### AIM OF THE TASK
Find the word "order" in the records and copy every line where it occurs.

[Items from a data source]
· · · · · · ·

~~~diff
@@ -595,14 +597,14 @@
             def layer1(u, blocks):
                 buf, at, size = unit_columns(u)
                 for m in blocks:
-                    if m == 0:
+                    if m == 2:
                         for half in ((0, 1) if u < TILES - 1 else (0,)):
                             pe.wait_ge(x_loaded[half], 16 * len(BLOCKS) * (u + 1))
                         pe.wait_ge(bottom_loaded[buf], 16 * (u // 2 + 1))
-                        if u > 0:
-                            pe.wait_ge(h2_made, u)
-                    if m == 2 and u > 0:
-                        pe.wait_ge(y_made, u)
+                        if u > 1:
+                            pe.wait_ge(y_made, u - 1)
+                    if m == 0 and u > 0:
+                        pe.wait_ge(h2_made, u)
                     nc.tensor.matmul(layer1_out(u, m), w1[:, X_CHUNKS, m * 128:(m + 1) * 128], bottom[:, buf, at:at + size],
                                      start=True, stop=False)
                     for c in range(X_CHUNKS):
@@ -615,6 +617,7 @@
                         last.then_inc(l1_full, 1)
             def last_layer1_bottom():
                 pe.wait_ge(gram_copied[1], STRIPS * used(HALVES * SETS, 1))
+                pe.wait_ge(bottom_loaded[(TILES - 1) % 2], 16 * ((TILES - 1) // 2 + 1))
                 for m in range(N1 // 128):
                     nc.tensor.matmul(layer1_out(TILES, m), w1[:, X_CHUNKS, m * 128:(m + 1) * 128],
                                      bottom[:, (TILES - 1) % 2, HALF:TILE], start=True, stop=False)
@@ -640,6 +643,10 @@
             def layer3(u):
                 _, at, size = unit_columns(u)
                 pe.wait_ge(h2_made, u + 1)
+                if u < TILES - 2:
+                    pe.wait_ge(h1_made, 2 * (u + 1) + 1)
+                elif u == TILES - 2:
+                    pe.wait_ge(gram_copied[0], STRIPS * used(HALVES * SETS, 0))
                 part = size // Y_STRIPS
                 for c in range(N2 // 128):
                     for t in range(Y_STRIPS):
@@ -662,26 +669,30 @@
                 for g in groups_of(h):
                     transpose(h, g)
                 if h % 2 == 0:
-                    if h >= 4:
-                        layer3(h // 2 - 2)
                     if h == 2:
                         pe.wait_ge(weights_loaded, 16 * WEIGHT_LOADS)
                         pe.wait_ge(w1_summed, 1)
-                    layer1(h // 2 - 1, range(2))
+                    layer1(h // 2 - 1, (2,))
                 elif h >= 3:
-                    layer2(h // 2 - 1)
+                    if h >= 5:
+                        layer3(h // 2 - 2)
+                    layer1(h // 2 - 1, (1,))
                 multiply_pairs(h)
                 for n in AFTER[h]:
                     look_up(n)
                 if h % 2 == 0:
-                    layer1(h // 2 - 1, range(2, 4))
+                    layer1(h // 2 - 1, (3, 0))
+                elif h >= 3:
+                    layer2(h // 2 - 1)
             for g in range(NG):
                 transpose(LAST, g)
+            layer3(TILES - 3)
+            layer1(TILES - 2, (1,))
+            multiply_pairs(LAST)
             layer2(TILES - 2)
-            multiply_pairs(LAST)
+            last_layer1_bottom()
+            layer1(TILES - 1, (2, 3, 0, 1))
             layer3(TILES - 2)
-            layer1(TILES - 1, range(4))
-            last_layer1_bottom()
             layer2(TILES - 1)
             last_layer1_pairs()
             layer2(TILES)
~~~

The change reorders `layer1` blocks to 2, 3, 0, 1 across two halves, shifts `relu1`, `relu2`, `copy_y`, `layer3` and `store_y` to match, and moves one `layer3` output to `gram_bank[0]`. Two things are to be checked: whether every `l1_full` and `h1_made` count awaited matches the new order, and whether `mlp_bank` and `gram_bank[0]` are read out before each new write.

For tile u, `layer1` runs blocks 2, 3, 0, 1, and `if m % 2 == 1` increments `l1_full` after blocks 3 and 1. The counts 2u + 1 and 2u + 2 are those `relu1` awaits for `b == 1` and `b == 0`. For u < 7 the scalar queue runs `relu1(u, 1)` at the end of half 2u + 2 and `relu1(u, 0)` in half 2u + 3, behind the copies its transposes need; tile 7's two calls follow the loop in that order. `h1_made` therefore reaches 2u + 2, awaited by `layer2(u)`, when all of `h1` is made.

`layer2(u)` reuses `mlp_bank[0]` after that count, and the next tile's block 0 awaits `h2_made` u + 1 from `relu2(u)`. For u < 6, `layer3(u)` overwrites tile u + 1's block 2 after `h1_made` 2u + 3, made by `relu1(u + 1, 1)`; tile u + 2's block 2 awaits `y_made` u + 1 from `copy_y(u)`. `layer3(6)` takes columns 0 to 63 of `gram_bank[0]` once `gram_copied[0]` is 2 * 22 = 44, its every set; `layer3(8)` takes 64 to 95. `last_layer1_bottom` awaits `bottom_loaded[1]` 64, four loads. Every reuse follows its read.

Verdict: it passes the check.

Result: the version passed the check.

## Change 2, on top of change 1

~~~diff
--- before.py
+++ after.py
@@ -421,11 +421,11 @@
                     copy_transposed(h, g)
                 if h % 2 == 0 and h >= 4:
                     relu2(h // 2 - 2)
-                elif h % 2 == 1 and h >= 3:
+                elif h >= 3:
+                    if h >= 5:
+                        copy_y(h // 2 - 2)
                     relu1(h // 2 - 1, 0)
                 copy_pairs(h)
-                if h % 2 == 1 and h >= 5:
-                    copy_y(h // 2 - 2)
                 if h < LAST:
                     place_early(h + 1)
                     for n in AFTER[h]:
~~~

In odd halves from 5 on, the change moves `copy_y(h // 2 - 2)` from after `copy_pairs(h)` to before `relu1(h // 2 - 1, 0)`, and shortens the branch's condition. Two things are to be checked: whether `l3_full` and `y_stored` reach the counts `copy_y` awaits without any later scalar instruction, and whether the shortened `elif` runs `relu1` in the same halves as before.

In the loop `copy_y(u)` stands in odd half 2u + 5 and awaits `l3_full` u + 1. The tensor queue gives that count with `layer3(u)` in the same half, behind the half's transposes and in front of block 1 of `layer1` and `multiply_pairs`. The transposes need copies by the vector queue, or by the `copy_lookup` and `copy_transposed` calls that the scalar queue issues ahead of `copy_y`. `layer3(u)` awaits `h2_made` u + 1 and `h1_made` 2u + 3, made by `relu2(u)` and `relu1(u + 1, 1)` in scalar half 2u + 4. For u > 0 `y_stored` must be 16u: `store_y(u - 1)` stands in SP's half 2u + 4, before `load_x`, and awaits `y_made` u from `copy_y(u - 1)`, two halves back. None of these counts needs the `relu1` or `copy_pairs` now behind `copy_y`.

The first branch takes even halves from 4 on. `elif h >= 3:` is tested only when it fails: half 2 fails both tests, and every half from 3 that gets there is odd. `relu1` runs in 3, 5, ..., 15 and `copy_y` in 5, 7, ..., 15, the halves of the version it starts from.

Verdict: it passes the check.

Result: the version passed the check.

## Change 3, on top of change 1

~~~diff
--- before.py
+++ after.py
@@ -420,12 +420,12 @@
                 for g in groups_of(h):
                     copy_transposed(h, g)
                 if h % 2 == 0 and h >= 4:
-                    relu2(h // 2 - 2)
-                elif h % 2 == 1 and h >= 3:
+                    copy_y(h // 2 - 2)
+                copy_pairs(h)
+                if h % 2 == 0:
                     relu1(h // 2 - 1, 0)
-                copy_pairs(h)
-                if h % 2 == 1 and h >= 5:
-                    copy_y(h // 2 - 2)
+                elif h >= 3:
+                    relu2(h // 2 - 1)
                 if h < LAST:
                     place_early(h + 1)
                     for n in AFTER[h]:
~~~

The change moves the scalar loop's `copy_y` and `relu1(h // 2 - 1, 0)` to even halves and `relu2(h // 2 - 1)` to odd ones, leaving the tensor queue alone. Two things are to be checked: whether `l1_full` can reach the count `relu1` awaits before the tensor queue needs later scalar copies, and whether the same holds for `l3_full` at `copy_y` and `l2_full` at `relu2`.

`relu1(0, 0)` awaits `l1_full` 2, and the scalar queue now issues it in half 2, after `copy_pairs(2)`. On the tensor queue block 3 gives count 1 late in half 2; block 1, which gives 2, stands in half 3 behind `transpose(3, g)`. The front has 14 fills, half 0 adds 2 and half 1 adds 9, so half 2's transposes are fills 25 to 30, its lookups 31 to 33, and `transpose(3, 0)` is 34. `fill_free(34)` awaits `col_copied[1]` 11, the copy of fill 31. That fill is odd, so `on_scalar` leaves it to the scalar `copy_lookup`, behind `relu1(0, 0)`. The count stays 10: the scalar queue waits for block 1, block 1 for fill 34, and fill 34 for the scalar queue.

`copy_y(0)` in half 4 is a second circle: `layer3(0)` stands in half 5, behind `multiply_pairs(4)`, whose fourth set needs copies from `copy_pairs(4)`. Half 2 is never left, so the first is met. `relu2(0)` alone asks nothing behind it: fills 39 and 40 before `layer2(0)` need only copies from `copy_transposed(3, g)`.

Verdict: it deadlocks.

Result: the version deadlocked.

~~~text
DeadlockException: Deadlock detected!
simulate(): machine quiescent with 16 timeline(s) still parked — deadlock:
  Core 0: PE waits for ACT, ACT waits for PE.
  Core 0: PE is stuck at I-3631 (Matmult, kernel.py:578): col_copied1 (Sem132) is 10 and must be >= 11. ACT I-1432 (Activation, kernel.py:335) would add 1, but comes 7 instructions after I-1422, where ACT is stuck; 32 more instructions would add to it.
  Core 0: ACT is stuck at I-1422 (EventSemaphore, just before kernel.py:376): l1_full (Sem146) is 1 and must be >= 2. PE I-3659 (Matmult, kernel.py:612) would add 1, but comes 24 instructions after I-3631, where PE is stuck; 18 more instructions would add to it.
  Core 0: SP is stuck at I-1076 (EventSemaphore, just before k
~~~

· · · · · · ·

### REPLY
The change reorders `layer1` blocks to 2, 3, 0, 1 across two halves, shifts `relu1`, `relu2`, `copy_y`, `layer3` and `store_y` to match, and moves one `layer3` output to `gram_bank[0]`. Two things are to be checked: whether every `l1_full` and `h1_made` count awaited matches the new order, and whether `mlp_bank` and `gram_bank[0]` are read out before each new write.
For tile u, `layer1` runs blocks 2, 3, 0, 1, and `if m % 2 == 1` increments `l1_full` after blocks 3 and 1. The counts 2u + 1 and 2u + 2 are those `relu1` awaits for `b == 1` and `b == 0`. For u < 7 the scalar queue runs `relu1(u, 1)` at the end of half 2u + 2 and `relu1(u, 0)` in half 2u + 3, behind the copies its transposes need; tile 7's two calls follow the loop in that order. `h1_made` therefore reaches 2u + 2, awaited by `layer2(u)`, when all of `h1` is made.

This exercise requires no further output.